Gli abissi del Mar dei Caraibi lo hanno cullato per più di tre secoli, da quell’8 giugno del 1708, quando il galeone spagnolo «San José» sparì tra i flutti in pochi minuti.
Il suo relitto racchiude -secondo la storia e la cronaca- il più prezioso dei tesori in fondo al mare, tanto che negli anni il galeone si è meritato l’appellativo di «Sacro Graal dei relitti». Nel 2015, dopo decenni di ipotesi, leggende e tentativi di localizzazione partiti nel 1981, è stato individuato a circa 16 miglia nautiche (circa 30 km.) dalle coste colombiane di Cartagena ad una profondità di circa 600 metri. Nella sua stiva, oro argento e smeraldi che tre secoli fa il veliero da guerra e da trasporto avrebbe dovuto portare in Patria. Il tesoro, che ha generato una contesa tra Colombia e Spagna, ammonterebbe a svariati miliardi di dollari.

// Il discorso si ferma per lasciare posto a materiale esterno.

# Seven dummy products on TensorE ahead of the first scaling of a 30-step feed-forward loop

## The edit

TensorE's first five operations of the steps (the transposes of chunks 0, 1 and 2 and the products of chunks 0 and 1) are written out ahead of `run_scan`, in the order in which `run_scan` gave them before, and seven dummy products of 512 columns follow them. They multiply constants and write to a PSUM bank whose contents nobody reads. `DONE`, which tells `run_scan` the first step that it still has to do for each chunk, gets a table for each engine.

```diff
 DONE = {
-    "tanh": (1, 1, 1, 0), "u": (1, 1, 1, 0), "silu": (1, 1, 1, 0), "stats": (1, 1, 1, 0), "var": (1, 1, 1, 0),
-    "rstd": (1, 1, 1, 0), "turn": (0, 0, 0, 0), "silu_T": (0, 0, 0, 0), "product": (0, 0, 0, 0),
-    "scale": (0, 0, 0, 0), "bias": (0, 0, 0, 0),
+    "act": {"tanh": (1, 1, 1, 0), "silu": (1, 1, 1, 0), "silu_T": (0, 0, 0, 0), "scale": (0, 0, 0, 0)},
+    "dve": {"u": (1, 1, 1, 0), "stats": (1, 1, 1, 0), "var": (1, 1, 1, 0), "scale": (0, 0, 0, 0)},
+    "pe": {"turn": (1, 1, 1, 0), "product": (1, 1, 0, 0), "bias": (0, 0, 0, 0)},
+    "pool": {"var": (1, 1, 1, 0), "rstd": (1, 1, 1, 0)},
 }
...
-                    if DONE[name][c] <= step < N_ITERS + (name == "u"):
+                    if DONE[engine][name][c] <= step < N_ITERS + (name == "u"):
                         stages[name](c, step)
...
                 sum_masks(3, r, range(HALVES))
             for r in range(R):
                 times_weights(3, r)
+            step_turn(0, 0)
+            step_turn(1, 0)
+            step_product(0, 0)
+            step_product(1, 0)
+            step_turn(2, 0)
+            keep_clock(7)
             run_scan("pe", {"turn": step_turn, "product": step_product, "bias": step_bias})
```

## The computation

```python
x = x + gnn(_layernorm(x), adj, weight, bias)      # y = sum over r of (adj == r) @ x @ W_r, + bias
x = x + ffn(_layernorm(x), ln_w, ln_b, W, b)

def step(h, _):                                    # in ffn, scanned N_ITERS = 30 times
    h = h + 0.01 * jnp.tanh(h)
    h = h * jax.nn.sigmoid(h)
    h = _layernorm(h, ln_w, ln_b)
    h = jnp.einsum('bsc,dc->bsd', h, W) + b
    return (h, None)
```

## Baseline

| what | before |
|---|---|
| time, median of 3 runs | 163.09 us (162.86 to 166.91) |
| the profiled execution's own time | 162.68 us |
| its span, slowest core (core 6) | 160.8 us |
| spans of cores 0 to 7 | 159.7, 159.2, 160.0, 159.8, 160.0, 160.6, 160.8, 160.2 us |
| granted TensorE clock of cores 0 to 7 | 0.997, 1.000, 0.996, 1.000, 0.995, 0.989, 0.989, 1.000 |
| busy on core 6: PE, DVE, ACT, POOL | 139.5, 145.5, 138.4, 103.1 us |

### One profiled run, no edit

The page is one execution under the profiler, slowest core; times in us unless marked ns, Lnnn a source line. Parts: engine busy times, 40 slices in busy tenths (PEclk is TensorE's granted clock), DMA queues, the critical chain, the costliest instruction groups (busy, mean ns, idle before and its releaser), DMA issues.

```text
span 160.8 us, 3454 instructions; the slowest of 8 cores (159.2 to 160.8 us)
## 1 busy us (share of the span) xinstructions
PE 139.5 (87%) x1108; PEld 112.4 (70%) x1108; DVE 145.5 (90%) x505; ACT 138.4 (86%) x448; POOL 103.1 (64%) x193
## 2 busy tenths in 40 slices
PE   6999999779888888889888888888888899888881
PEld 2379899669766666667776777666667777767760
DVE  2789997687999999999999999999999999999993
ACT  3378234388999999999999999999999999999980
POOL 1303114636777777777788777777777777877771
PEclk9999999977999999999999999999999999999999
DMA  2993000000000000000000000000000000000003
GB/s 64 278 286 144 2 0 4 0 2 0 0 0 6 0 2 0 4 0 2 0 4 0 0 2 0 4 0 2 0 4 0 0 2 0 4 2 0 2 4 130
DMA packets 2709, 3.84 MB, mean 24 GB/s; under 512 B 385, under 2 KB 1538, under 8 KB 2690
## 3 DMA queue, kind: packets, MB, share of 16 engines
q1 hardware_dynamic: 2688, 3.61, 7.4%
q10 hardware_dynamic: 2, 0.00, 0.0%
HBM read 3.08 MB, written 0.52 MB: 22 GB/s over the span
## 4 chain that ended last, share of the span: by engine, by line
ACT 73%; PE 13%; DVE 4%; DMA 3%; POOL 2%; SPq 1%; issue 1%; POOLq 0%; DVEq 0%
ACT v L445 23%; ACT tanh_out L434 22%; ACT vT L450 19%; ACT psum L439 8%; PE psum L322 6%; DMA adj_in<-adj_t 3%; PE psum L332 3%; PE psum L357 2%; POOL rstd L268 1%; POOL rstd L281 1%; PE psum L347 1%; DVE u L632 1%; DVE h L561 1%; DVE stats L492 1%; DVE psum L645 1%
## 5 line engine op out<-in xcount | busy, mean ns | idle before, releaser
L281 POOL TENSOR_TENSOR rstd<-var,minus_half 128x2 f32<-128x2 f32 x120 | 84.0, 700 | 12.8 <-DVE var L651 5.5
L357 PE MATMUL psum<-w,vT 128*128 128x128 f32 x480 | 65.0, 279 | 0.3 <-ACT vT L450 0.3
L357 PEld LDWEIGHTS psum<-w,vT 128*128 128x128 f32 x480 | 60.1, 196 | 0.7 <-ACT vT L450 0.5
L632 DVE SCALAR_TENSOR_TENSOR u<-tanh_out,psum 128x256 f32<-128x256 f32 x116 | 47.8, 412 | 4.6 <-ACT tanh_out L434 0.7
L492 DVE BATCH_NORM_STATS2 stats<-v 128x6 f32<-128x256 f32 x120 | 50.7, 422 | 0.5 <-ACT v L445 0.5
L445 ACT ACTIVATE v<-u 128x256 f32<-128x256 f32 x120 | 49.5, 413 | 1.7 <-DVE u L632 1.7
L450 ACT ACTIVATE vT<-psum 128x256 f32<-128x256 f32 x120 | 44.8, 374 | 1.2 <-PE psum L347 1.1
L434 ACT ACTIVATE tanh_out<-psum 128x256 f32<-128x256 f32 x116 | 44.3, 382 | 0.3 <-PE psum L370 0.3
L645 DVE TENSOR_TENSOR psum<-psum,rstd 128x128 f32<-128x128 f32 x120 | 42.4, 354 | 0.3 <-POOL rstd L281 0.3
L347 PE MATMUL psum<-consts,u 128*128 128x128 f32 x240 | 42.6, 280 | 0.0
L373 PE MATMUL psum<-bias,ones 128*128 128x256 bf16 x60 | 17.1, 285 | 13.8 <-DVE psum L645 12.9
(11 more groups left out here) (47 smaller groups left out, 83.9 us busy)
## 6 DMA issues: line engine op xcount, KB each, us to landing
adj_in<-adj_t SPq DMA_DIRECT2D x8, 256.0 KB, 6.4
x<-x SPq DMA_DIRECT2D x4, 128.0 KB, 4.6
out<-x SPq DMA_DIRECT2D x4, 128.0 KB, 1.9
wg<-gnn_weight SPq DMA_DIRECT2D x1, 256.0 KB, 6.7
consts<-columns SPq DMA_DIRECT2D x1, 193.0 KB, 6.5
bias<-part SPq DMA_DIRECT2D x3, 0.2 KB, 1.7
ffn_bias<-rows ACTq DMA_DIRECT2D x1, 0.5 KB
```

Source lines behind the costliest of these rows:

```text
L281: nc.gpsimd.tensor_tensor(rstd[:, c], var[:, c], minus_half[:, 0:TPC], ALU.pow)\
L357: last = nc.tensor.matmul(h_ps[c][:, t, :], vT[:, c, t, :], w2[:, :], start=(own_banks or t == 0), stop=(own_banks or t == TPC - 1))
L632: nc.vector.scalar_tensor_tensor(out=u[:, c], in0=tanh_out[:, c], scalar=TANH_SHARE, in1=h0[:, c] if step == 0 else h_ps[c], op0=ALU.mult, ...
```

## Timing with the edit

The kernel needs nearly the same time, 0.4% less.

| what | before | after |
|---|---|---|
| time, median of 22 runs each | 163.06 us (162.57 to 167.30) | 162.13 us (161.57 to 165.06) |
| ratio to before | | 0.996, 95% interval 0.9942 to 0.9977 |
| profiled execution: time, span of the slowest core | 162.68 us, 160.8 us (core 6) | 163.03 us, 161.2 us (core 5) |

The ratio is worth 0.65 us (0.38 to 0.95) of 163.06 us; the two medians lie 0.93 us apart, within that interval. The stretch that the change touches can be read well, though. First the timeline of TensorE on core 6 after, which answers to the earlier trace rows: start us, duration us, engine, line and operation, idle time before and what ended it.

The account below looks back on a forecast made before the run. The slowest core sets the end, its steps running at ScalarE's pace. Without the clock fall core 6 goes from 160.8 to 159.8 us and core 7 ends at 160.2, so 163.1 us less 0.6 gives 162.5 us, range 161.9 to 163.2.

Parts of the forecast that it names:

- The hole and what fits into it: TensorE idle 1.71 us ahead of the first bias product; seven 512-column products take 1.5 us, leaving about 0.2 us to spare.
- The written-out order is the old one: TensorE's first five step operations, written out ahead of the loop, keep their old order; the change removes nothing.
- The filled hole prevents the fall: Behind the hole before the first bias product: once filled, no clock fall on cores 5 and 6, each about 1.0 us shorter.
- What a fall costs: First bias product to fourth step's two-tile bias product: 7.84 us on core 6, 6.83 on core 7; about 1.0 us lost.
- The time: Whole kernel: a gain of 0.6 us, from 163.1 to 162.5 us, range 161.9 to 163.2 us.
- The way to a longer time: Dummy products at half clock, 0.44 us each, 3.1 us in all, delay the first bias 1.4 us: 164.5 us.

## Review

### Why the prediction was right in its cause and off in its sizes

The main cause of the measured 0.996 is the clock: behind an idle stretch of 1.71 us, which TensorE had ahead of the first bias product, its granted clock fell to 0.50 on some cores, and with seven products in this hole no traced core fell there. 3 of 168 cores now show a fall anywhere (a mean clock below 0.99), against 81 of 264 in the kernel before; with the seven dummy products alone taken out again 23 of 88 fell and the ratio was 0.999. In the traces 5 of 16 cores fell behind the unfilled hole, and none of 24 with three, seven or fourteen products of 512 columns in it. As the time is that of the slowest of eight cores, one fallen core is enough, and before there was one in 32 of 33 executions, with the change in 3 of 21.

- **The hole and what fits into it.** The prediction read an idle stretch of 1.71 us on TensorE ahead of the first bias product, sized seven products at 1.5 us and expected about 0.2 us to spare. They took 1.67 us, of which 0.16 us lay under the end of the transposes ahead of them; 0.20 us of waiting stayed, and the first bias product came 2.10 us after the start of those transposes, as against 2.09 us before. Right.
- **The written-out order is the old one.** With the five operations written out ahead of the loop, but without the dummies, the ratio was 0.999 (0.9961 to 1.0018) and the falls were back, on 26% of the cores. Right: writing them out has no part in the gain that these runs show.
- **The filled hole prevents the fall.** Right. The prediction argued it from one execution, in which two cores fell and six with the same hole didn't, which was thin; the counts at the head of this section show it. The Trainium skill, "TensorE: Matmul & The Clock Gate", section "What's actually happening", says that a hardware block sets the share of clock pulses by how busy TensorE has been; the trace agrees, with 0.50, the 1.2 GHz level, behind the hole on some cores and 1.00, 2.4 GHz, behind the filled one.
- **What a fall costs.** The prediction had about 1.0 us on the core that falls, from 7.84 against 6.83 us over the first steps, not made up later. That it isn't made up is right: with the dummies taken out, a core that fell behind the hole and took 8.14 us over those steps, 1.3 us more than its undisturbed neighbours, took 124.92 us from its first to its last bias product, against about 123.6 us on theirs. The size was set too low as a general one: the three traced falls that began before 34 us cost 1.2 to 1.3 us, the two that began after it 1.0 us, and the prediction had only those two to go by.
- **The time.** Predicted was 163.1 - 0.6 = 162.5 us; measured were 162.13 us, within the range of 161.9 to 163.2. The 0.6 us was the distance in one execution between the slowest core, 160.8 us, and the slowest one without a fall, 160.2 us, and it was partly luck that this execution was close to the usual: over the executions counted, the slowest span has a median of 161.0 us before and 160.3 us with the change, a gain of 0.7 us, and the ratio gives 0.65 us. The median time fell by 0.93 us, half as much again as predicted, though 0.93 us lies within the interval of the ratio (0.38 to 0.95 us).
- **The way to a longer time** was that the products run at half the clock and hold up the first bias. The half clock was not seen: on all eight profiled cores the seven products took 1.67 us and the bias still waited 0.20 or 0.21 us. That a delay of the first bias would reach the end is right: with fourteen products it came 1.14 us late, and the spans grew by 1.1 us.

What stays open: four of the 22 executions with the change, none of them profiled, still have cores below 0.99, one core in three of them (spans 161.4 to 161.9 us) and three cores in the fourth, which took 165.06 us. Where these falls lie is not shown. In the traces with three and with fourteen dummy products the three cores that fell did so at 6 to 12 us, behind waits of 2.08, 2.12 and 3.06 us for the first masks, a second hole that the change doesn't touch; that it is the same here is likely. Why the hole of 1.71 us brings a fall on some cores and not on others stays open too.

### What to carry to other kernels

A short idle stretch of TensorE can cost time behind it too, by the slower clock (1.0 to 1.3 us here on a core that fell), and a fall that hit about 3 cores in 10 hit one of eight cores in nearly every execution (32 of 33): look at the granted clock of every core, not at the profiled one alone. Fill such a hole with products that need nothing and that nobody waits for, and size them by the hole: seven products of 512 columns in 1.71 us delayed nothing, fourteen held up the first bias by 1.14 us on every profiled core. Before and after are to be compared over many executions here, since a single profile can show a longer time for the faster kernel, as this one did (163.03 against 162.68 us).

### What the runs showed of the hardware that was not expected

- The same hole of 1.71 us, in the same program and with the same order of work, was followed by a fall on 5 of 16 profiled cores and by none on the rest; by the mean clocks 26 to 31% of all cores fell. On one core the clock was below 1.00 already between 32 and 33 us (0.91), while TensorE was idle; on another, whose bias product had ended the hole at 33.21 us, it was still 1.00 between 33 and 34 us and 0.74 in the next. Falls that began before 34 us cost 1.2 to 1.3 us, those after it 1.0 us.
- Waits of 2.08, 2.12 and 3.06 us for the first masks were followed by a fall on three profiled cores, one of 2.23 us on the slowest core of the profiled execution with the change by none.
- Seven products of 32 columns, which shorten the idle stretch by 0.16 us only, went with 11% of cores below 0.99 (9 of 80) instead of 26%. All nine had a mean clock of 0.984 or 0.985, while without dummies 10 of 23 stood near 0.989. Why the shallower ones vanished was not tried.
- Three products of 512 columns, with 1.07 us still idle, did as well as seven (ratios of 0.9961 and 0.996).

La fine del «San José» si inquadra storicamente durante la guerra di Successione spagnola, che vide fronteggiarsi Francia e Spagna da una parte e Inghilterra, Olanda e Austria dall’altra. Un conflitto per il predominio sul mondo, compreso il Nuovo continente da cui proveniva la ricchezza che aveva fatto della Spagna la più grande delle potenze. Il «San José» faceva parte di quell’Invencible Armada che dominò i mari per secoli, armato con 64 bocche da fuoco per una lunghezza dello scafo di circa 50 metri. Varato nel 1696, nel giugno del 1708 si trovava inquadrato nella «Flotta spagnola del tesoro» a Portobelo, odierna Panama. Dopo il carico di beni preziosi, avrebbe dovuto raggiungere Cuba dove una scorta francese l’attendeva per il viaggio di ritorno in Spagna, passando per Cartagena. Nello stesso periodo la flotta britannica preparò un’incursione nei Caraibi, con 4 navi da guerra al comando dell’ammiraglio Charles Wager. Si appostò alle isole Rosario, un piccolo arcipelago poco distanti dalle coste di Cartagena, coperte dalla penisola di Barù. Gli spagnoli durante le ricognizioni si accorsero della presenza del nemico, tuttavia avevano necessità di salpare dal porto di Cartagena per raggiungere rapidamente L’Avana a causa dell’avvicinarsi della stagione degli uragani. Così il comandante del «San José» José Fernandez de Santillàn decise di levare le ancore la mattina dell’8 giugno. Poco dopo la partenza le navi spagnole furono intercettate dai galeoni della Royal Navy a poca distanza da Barù, dove iniziò l’inseguimento. Il «San José» fu raggiunto dalla «Expedition», la nave ammiraglia dove si trovava il comandante della spedizione Wager. Seguì un cannoneggiamento ravvicinato dove gli inglesi ebbero la meglio sul galeone colmo di merce preziosa. Una cannonata colpì in pieno la santabarbara, la polveriera del galeone spagnolo che si incendiò venendo inghiottito dai flutti in pochi minuti. Solo una dozzina di marinai si salvarono, su un equipaggio di 600 uomini. L’ammiraglio britannico, la cui azione sarà ricordata come l’«Azione di Wager» non fu tuttavia in grado di recuperare il tesoro della nave nemica, che per tre secoli dormirà sul fondo del Mare dei Caraibi .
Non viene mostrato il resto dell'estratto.